## Work order
Working from the top of the records below, reproduce each line exactly, ending once you have written the line containing "### Profiler output for the unedited kernel".

..............................

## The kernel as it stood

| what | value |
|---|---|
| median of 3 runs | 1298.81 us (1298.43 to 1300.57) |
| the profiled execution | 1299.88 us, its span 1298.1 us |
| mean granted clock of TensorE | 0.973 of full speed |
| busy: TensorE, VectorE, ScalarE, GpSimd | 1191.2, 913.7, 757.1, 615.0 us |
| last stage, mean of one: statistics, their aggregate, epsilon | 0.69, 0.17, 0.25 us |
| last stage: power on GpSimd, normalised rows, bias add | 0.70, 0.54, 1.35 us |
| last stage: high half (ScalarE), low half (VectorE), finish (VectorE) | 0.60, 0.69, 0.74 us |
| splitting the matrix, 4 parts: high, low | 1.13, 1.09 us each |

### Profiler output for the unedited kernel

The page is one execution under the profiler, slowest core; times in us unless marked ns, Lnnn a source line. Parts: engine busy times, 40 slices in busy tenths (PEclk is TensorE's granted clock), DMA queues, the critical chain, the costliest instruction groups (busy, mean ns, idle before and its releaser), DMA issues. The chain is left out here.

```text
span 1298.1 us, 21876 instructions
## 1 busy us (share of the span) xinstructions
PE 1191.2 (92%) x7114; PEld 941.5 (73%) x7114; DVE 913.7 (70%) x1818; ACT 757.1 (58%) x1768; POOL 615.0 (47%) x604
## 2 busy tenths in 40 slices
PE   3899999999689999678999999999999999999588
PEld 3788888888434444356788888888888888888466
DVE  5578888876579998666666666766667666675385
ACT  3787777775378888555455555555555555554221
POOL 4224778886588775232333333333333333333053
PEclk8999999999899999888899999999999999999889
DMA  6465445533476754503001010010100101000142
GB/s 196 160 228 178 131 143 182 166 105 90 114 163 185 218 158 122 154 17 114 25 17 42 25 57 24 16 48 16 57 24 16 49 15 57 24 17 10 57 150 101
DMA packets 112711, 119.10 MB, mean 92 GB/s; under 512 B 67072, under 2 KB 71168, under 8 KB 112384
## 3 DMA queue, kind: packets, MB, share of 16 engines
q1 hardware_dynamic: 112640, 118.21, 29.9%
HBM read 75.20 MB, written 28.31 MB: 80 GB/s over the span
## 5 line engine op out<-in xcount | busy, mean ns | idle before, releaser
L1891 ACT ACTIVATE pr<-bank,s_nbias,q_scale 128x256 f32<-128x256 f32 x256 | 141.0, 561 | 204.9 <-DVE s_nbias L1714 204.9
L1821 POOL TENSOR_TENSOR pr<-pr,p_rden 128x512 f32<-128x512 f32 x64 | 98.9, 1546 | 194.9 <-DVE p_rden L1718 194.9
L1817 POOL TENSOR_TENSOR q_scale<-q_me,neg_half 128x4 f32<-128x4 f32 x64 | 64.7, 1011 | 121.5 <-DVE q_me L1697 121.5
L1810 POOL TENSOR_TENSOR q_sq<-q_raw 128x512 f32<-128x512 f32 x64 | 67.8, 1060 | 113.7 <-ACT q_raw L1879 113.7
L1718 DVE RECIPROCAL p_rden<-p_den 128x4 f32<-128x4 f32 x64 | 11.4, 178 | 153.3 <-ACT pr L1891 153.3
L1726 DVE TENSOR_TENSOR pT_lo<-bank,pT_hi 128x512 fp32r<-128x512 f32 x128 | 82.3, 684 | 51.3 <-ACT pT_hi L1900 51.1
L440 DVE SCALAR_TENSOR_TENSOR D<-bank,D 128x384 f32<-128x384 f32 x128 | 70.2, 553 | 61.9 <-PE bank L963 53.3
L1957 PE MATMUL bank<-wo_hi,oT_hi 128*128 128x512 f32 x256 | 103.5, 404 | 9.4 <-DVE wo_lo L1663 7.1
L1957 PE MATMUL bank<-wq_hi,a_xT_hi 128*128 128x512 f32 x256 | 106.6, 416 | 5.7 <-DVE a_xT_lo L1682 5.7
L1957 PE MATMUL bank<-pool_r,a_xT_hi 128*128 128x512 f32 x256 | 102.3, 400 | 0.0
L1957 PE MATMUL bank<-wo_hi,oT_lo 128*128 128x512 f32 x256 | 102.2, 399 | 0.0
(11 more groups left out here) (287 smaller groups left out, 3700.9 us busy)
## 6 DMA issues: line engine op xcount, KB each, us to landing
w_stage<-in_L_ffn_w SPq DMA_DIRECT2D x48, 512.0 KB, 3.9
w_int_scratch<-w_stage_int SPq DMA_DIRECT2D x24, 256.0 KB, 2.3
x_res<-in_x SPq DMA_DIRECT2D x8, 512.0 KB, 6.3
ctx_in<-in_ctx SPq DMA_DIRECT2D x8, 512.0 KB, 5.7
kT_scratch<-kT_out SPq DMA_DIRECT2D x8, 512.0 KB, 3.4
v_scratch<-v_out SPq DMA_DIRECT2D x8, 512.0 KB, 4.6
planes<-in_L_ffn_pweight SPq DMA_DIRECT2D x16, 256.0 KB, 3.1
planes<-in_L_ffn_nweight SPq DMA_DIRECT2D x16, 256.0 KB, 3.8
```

..............................

## Result of this exercise
## The kernel as it stood

| what | value |
|---|---|
| median of 3 runs | 1298.81 us (1298.43 to 1300.57) |
| the profiled execution | 1299.88 us, its span 1298.1 us |
| mean granted clock of TensorE | 0.973 of full speed |
| busy: TensorE, VectorE, ScalarE, GpSimd | 1191.2, 913.7, 757.1, 615.0 us |
| last stage, mean of one: statistics, their aggregate, epsilon | 0.69, 0.17, 0.25 us |
| last stage: power on GpSimd, normalised rows, bias add | 0.70, 0.54, 1.35 us |
| last stage: high half (ScalarE), low half (VectorE), finish (VectorE) | 0.60, 0.69, 0.74 us |
| splitting the matrix, 4 parts: high, low | 1.13, 1.09 us each |

### Profiler output for the unedited kernel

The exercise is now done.